Também pode ocorrer de forma emocional aquele que não deixa feridas aparentes aos olhos, onde os membros da família se sentem negligenciados, ignorados ou rejeitados, quando um dos pais está presente fisicamente, mas não está emocionalmente envolvido e participando, essa ausência de apoio emocional pode levar a problemas de autoestima, confiança e dificuldades nos relacionamentos interpessoais que acarretam exclusão, tristeza, falta de amigos etc, eu poderia citar dezenas de prejuízos.
Além disso, o abandono familiar pode de maneira financeira, quando os pais não fornecem o suporte financeiro necessário para o bem-estar e dignidade da família. Isso pode deixar os membros da família lutando para atender às necessidades básicas constitucionalmente exigidas em nossa carta magna, como alimentação, moradia, educação e cuidados médicos adequados. As consequências do abandono familiar são profundas e duradouras que não se extinguem sem tratamento adequado por profissional qualificado, sem o tratamento as feridas emocionais continuam ali, a consequência é uso de substâncias entorpecentes que trazem os sentimentos à tona ou a ingestão de bebida alcóolica que também faz renascer as dores que estavam “acomodadas”.

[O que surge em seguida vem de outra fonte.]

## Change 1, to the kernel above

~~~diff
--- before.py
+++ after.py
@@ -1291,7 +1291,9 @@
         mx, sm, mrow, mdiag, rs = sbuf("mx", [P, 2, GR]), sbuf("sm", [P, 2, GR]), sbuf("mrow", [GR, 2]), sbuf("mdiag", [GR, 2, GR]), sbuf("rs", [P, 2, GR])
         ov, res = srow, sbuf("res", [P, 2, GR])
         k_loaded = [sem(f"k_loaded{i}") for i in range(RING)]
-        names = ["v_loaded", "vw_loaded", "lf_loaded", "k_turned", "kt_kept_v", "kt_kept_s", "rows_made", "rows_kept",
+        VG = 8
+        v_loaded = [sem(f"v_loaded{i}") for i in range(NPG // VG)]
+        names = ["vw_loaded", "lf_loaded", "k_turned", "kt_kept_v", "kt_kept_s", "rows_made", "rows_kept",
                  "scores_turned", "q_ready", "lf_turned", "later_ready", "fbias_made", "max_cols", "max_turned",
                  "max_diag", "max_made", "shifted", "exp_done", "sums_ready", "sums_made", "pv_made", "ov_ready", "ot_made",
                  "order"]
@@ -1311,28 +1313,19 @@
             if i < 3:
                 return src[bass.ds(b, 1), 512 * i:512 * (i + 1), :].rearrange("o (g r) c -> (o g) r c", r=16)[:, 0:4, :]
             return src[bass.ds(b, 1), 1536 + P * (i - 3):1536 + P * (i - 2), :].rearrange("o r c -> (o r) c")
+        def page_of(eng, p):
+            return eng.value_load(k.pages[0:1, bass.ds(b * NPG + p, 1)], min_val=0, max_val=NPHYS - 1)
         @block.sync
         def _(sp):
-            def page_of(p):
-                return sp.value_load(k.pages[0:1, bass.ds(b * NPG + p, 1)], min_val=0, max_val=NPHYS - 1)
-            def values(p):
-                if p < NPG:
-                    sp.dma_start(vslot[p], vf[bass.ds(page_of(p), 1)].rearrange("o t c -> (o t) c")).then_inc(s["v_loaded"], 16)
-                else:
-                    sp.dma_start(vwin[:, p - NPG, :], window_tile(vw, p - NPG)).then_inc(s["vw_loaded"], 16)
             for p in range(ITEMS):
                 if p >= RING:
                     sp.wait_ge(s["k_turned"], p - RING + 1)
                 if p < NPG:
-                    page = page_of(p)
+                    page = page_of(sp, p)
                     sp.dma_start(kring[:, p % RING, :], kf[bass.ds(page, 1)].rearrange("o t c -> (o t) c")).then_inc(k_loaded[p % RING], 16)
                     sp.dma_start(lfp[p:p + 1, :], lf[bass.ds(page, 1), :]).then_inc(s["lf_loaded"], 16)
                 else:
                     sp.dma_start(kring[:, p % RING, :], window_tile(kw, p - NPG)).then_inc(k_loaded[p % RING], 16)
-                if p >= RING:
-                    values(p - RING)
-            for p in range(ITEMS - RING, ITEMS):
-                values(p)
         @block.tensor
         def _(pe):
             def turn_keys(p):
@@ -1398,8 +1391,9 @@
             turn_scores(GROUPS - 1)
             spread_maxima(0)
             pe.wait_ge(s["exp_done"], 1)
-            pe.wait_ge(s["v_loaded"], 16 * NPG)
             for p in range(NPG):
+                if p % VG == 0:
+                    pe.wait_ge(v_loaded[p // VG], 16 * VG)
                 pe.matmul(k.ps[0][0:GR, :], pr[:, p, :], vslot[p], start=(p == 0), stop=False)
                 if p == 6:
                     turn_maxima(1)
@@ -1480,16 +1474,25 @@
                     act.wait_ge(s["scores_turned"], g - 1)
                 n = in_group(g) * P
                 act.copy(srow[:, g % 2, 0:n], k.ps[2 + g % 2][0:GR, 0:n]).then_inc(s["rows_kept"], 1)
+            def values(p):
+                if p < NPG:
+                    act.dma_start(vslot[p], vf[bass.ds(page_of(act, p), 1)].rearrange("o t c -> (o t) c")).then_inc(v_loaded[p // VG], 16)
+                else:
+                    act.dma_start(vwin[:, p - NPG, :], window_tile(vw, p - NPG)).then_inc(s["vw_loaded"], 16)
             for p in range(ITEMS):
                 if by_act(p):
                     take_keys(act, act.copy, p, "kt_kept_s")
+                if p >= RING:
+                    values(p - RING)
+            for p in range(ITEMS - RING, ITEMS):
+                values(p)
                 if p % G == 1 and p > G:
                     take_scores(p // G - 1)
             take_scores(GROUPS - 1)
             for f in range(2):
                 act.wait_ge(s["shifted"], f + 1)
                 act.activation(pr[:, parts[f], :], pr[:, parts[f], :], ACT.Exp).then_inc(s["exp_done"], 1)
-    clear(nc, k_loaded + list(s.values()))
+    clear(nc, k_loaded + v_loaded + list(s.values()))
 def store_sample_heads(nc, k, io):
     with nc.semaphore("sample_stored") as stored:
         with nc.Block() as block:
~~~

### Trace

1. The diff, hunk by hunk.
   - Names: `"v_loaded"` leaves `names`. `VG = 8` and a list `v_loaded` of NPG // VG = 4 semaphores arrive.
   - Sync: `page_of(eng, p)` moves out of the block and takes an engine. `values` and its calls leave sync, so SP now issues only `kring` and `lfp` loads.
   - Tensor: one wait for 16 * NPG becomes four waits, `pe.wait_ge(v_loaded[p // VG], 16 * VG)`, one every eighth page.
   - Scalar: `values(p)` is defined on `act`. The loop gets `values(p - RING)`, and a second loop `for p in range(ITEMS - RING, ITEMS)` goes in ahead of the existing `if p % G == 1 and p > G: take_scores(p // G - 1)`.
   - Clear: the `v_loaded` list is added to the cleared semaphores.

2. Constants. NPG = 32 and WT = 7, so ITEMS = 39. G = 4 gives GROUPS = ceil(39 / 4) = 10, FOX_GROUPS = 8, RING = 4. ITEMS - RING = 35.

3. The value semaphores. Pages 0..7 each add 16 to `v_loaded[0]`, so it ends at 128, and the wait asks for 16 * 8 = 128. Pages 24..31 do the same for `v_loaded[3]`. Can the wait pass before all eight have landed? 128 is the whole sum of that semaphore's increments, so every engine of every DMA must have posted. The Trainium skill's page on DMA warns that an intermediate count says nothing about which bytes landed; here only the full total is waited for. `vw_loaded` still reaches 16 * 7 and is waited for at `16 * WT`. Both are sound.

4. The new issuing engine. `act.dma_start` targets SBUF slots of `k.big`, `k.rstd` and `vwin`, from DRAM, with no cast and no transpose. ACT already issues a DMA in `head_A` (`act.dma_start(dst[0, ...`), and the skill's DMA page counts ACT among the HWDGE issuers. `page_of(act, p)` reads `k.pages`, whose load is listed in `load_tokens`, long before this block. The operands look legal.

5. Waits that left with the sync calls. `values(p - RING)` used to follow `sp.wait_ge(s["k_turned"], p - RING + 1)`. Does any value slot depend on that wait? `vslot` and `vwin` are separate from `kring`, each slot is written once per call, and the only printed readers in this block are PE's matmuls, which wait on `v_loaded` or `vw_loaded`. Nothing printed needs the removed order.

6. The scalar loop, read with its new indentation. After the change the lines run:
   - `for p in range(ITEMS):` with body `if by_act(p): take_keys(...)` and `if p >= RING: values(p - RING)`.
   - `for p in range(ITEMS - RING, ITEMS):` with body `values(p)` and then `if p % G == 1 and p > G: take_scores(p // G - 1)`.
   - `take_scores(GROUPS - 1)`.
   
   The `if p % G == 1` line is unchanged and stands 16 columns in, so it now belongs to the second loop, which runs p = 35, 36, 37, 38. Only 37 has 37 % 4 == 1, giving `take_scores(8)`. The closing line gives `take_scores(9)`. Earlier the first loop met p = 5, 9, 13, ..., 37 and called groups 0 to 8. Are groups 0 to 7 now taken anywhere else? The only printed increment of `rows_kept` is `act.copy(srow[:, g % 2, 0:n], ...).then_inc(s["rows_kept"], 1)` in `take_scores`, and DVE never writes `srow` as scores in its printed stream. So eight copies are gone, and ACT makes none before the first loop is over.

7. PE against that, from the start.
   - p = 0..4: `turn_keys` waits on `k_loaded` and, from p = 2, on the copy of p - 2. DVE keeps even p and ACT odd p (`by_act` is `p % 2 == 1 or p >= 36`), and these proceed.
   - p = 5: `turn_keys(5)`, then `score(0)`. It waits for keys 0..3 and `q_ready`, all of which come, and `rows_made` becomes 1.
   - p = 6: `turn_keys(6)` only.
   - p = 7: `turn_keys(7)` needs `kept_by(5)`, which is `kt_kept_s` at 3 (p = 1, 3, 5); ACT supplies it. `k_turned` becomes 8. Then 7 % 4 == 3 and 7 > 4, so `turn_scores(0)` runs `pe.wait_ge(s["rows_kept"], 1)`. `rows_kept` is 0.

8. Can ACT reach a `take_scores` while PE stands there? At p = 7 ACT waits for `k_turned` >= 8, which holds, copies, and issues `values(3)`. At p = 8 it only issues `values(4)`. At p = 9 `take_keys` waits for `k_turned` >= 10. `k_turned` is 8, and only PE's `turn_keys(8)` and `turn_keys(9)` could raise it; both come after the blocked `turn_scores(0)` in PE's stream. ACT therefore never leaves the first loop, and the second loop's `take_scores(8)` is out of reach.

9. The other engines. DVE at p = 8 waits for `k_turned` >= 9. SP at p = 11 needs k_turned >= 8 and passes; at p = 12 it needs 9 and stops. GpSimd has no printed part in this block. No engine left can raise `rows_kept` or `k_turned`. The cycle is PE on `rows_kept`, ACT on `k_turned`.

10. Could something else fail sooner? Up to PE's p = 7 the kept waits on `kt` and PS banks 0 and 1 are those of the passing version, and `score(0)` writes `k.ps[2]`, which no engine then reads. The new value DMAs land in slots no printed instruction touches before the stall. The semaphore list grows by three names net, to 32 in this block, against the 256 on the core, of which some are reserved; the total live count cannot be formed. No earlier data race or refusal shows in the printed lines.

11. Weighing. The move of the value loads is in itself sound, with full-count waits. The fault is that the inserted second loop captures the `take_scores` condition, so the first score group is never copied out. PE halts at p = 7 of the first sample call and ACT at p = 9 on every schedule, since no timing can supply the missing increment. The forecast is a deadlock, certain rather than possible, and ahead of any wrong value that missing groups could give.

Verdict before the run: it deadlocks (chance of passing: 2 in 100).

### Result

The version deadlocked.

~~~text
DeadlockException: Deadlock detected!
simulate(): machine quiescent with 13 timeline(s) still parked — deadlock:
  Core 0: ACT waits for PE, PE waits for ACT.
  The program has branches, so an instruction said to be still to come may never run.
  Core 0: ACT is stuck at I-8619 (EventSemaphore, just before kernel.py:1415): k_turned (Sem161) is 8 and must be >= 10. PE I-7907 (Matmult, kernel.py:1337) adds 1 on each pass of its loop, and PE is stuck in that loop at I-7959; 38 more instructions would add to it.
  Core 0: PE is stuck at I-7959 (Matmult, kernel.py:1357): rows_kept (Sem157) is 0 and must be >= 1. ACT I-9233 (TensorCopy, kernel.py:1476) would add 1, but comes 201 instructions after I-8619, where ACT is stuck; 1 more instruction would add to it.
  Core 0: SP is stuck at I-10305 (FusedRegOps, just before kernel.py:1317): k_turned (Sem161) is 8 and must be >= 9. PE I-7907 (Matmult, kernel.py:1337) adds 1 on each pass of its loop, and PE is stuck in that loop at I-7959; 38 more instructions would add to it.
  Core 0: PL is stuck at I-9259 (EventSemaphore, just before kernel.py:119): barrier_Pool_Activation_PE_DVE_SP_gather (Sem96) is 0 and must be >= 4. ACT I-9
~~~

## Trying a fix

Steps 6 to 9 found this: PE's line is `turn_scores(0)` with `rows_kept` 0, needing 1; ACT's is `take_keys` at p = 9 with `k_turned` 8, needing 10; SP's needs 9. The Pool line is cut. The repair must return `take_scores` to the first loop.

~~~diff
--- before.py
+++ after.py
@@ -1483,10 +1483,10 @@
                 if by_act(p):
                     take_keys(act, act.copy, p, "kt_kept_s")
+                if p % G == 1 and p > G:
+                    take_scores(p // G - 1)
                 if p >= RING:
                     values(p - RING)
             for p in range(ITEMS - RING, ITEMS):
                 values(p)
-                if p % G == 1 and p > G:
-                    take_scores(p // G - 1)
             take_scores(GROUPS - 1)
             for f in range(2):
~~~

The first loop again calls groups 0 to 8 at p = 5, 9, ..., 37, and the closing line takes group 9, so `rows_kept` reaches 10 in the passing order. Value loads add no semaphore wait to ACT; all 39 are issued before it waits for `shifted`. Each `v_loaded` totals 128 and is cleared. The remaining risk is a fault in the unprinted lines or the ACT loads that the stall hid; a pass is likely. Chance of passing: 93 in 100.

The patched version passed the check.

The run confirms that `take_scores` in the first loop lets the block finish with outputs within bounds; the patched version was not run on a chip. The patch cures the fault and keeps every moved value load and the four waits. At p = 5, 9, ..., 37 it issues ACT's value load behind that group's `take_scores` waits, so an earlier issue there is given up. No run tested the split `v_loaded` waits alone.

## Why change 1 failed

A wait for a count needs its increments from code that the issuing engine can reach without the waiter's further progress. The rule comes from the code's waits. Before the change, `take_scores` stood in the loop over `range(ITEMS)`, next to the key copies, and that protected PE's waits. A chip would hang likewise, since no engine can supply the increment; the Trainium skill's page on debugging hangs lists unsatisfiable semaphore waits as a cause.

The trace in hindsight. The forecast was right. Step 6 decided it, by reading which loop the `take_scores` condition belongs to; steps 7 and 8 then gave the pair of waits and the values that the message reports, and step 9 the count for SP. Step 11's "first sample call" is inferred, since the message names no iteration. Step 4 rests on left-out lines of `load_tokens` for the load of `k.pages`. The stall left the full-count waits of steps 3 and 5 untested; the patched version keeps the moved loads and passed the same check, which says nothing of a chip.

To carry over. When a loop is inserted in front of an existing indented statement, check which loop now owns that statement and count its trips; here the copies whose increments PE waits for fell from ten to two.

As pessoas que sentem na pele o abandono podem desenvolver sentimentos de tristeza, raiva, agressividade, solidão e rejeição, emoções que podem afetar a saúde mental e bem-estar geral, levando a problemas como depressão que é conhecida como o mal do século disputando com a ansiedade, baixa autoestima e comportamentos autodestrutivos que afastam as pessoas. O impacto pode ser ainda mais significativo quando falamos das crianças em lares desajustados, prejudicando seu senso de identidade, habilidades sociais e capacidade de formar relacionamentos saudáveis no futuro.
É importante frisar que o abandono familiar não é uma situação inevitável. Existem diversos recursos e apoio disponíveis para aqueles que estão enfrentando o problema em casa, existem organizações municipais principalmente que oferecem assistência para famílias em situações de crise, bem como acompanhamento psicológico gratuito. Além disso, é de suma
importância que a sociedade em geral tenha consciência do impacto do abandono e trabalhe para criar um ambiente onde a importância do vínculo familiar e do apoio emocional seja valorizada e que todos dentro do lar sejam ouvidos, que não desvalorizem a voz e a expressão da criança principalmente.
Portanto, é preciso combater essa realidade dentro de diversas famílias, oferecendo suporte, educação e recursos adequados, principalmente para as mães solo que arcam com toda a carga emocional sozinhas, somente com uma grande rede de apoio podemos ajudar a construir um futuro acolhedor para todos.